Excavating Frames

Excavating Frames March 18, 2011

I was recently passed a journal article, “Excavating Our Frames of Mind: The Key to Dialogue and Collaboration,” from the social work field. Margaret McKee offers a valuable perspective – really practical stuff – for dharma practitioners with a post-modern, deconstructionist, narrative inclination. In other words, those that are open to being emptied some more by the blooming global dialogue about life.

This perspective is so in line with basic Buddhism – we don’t see the “world” but just our own minds. And right there is delusion and enlightenment.

This perspective is vital if we are to really hear others’ stories and value our own (making peace with the whole raggedly lot of humans crowding together here whipping through time and space), developing a Buddhadharma for the 21st century that is true to the coreless core of the tradition and engaged with developments of our contemporary culture.

This article got me thinking that there needs to be more postmodern deconstructionism offered specifically in regard to Buddhist ethics and how we always seem to be limping behind.

Just then I was given Buddhism and Postmodernity: Zen, Huayan, and the Possibility of Buddhist Postmodern Ethics, by Jin Y. Park. For a guy like me, a completely thumpa thumpa moment. Stay tuned for what I glean from Parks book.

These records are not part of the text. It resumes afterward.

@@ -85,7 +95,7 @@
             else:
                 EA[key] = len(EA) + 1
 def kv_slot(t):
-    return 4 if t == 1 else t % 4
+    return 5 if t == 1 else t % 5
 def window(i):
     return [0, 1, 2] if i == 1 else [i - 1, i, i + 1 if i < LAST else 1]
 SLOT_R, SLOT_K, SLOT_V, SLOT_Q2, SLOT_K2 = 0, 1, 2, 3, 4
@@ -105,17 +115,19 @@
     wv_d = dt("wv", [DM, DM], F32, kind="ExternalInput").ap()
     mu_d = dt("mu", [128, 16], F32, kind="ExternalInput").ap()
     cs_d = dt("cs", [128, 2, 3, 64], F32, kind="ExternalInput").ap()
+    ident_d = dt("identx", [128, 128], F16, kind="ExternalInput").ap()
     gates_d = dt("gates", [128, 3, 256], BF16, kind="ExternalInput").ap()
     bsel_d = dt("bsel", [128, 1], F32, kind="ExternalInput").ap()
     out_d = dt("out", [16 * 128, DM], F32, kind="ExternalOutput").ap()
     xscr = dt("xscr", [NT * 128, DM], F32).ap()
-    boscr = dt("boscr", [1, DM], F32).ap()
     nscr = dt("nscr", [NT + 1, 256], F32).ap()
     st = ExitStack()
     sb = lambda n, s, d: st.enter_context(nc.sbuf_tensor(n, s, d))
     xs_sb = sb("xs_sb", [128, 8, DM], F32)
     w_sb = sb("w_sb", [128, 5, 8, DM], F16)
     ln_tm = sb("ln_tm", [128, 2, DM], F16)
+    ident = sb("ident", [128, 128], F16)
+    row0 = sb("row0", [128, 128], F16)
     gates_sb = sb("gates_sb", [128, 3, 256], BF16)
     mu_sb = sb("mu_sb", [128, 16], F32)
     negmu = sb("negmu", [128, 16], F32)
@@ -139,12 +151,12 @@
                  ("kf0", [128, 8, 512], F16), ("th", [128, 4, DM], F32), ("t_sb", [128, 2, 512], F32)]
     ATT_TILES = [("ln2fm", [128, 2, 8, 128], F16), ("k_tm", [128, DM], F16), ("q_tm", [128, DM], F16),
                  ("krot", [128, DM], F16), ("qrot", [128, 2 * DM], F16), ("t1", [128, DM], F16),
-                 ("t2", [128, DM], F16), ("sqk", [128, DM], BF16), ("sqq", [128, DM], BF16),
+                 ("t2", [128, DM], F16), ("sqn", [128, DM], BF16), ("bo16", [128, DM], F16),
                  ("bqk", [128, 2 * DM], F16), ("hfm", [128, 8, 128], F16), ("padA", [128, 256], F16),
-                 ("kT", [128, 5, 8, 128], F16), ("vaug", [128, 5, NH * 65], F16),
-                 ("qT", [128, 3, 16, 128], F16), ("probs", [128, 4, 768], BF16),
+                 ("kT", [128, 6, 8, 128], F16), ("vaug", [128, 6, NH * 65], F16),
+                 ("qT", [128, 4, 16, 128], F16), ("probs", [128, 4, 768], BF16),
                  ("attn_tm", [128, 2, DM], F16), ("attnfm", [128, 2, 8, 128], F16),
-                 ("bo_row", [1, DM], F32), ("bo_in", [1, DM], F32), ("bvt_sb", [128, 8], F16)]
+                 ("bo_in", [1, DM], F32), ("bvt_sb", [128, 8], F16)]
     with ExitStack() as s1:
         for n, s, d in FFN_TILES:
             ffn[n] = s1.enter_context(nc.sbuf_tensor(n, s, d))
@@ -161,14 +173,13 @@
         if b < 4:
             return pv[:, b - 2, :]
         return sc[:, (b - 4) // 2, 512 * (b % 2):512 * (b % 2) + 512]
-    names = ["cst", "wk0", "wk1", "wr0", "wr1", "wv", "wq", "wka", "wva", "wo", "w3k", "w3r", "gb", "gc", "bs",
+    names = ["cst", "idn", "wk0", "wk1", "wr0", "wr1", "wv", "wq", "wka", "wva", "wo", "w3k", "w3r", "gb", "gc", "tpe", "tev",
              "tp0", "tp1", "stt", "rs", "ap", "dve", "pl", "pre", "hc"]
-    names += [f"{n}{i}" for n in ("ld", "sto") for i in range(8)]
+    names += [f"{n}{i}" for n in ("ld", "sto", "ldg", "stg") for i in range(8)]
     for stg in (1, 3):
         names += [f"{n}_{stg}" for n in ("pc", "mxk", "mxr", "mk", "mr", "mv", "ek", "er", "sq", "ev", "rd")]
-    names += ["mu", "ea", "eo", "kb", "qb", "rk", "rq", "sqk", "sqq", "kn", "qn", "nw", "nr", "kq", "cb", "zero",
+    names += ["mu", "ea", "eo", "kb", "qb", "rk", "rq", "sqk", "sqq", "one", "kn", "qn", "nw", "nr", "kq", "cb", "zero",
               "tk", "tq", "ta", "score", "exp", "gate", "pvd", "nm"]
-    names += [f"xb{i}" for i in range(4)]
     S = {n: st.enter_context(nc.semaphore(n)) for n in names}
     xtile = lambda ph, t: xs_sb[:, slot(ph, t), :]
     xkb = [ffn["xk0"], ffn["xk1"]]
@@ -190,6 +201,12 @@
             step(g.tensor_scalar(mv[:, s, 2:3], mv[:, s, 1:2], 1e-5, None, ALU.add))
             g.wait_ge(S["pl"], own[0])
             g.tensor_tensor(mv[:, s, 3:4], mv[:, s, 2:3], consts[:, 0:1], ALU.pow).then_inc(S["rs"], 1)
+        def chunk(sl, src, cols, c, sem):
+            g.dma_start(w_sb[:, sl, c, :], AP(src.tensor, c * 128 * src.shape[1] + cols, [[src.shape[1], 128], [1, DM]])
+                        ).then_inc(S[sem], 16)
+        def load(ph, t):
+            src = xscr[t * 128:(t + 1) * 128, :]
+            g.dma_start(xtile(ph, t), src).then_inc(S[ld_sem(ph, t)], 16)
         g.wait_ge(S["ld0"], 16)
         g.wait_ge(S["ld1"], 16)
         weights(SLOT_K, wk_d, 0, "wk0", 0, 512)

For now some excerpts from McKee’s essay: 

 There are no self-evident facts that ever add up on their own to understanding; rather it is when a person first has a theory or a framework that he or she knows what facts to look for.

That act of framing draws the boundary around what is to be noticed and named as the relevant things of a particular world that establishes the story in which those facts belong and cohere.

Things are selected for attention and named in such a way as to fit the frame constructed for the situation.

What assumptions am I making?
Is my understanding being framed by values and interests that are not really my own, that I have assimilated uncritically?
Does this situation remind me of one in my past?
Are my feelings constraining my perception of this situation? Have I been recruited to a view that is suppressing information that might help me change my frame of mind? How might someone whose gender, social location, or culture is different from mine look at this?